EVs have quickly outpaced earlier tech predicitions

Toyota’s new 620-mile battery gives the same range as a comparable ICE car, thanks to huge tech advances

A quick trawl through social media reveals that not everyone is enamoured by how the alternatives to ICE-powered cars are shaping up.

That could have much to do with the fact that the 2030 ICE ban will force people out of new cars for which no comparable alternative exists – but that doesn’t mean it never will.

Toyota’s next-generation battery tech, due in three years, is an example. It will give a range of up to 620 miles, reduce cost by 20% and have a charging time of 20 minutes “or less”.

Since ‘alternative propulsion’ began to be taken seriously a couple of decades ago, no engineering consultant, independent research body or self-respecting car maker’s R&D department was without a technology roadmap representing how various types of ever more efficient engine tech would evolve.

As far as the greening of the car was concerned, the message was always: ‘There is no single solution.’

Back then, BEVs were seen as likely being confined to town use, and nobody predicted they would become this capable this quickly.

As a result, the BEV has overtaken earlier predictions to the point that drivers expect nothing less than a like-for-like replacement for an ICE car without any compromises such as refuelling time, range restriction or a sparse charging network.

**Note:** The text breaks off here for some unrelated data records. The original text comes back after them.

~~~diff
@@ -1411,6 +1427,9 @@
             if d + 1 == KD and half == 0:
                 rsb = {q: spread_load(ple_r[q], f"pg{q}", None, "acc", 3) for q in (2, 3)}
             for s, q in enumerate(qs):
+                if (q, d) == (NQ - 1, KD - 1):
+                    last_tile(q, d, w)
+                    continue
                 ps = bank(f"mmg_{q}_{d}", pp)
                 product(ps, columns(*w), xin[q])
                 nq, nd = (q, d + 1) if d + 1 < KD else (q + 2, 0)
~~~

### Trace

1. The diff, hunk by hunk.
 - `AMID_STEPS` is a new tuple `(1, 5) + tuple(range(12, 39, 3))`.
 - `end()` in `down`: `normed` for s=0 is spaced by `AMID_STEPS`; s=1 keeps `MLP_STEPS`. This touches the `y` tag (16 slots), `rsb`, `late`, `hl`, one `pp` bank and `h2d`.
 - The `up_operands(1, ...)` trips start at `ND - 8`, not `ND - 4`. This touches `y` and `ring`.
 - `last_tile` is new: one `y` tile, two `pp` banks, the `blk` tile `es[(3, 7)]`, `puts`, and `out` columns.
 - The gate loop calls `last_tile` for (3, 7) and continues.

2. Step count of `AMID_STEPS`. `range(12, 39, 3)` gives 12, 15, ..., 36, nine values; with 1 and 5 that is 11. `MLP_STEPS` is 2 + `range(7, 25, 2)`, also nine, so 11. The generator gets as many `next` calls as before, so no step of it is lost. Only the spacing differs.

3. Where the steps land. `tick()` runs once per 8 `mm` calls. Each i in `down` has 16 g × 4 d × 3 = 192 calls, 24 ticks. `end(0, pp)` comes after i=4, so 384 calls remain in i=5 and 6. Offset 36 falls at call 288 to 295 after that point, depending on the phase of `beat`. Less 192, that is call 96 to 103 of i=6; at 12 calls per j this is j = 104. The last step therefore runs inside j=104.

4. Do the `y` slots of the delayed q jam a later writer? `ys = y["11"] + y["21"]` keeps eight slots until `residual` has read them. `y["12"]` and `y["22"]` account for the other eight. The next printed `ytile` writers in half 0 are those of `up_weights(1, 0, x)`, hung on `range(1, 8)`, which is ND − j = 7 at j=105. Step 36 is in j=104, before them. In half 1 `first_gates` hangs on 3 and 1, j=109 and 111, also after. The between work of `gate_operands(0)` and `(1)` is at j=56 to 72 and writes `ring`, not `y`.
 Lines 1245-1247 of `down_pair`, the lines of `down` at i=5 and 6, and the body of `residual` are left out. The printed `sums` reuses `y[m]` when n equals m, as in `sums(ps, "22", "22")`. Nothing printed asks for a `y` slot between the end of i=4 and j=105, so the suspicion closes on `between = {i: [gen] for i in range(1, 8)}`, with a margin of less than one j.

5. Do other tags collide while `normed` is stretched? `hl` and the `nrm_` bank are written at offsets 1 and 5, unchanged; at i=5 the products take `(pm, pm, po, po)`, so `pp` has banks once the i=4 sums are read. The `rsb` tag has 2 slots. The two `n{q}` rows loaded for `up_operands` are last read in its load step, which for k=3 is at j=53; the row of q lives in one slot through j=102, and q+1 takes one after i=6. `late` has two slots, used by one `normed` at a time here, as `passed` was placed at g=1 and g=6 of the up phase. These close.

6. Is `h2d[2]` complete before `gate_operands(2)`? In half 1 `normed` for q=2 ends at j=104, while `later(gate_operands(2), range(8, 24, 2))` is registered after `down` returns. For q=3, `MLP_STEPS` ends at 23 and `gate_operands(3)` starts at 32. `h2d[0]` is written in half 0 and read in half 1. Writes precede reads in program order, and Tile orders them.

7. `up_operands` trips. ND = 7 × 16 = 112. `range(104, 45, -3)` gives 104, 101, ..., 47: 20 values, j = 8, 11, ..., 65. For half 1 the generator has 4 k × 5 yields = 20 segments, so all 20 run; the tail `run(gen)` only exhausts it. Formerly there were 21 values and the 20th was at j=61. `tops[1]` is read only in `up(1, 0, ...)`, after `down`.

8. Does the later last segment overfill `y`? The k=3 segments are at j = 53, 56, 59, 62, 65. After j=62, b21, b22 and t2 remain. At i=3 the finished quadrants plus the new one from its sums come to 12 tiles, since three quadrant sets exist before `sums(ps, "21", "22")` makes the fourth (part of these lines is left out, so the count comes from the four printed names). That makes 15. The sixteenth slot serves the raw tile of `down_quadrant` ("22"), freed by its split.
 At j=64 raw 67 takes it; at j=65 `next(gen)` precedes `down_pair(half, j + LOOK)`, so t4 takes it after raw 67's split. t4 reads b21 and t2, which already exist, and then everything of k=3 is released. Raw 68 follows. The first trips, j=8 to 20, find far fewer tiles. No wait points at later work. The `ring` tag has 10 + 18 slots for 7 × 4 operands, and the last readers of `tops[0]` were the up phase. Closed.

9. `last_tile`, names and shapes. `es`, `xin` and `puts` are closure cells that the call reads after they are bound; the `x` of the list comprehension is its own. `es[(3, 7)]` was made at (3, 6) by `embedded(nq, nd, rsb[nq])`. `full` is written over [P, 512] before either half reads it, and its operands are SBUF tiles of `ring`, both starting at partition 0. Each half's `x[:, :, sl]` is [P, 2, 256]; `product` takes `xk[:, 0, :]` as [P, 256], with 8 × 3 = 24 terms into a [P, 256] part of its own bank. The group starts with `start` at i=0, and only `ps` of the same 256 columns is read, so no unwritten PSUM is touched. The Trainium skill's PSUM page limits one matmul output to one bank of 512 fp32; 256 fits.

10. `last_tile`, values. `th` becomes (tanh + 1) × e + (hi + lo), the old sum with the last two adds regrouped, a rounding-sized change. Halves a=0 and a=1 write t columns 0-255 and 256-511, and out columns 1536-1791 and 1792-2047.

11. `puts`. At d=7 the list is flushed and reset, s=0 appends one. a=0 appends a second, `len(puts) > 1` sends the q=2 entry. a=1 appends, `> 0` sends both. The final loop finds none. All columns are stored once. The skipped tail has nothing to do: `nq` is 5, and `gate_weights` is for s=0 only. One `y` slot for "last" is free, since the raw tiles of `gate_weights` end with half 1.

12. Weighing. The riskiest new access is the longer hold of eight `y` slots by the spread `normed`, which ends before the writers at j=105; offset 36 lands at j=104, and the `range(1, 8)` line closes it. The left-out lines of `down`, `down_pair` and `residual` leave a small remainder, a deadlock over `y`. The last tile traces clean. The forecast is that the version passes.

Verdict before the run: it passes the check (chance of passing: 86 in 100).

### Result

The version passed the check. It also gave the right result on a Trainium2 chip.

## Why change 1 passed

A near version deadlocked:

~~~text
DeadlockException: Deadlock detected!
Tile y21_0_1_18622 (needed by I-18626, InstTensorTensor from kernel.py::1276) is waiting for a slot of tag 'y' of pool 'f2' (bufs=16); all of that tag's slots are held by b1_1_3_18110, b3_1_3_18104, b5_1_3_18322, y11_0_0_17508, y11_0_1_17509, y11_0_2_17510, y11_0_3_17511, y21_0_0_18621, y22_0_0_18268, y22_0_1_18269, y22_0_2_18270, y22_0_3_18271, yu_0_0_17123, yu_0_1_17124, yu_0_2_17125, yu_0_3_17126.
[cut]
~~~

But according to those roadmaps, technology is probably exceeding expectations, and there’s a chance that in the next 15 years, today’s EVs will look positively ancient.

That work being done on battery technology by past-master Toyota is an example of how quickly development is progressing. Despite the Prius being a loss-leader for years after its 1997 launch, Toyota stuck to its guns, and in the process it must have compiled an impressive knowledge base on battery development.

On that basis alone, its claims about what comes next on the technology roadmap should be worth taking seriously.

Earlier this year, the Japanese manufacturer announced a new next-generation lithium battery that will arrive by 2026 to power next-generation BEVs. These vehicles will be ground-up developments based on a modular structure with the bodies divided into three sections: front, centre and rear.

The centre section will house the battery, so any changes in rapidly progressing battery technology will only affect that section.

The 620-mile battery will be the ‘performance’ version; there will also be a ‘popularisation’ version that gives a 20% increase in cruising range compared with existing batteries, charging in less than 30 minutes, combined with, crucially, a reduction in cost of 40% compared with existing tech.

The cost reduction is due to the use of a ‘bipolar’ structure that essentially means combining two electrodes in one, reducing the number of parts by 20%.

The solid-state battery, which Toyota now hopes to commercialise in 2027 or 2028, promises even better range and a charging time of less than 10 minutes.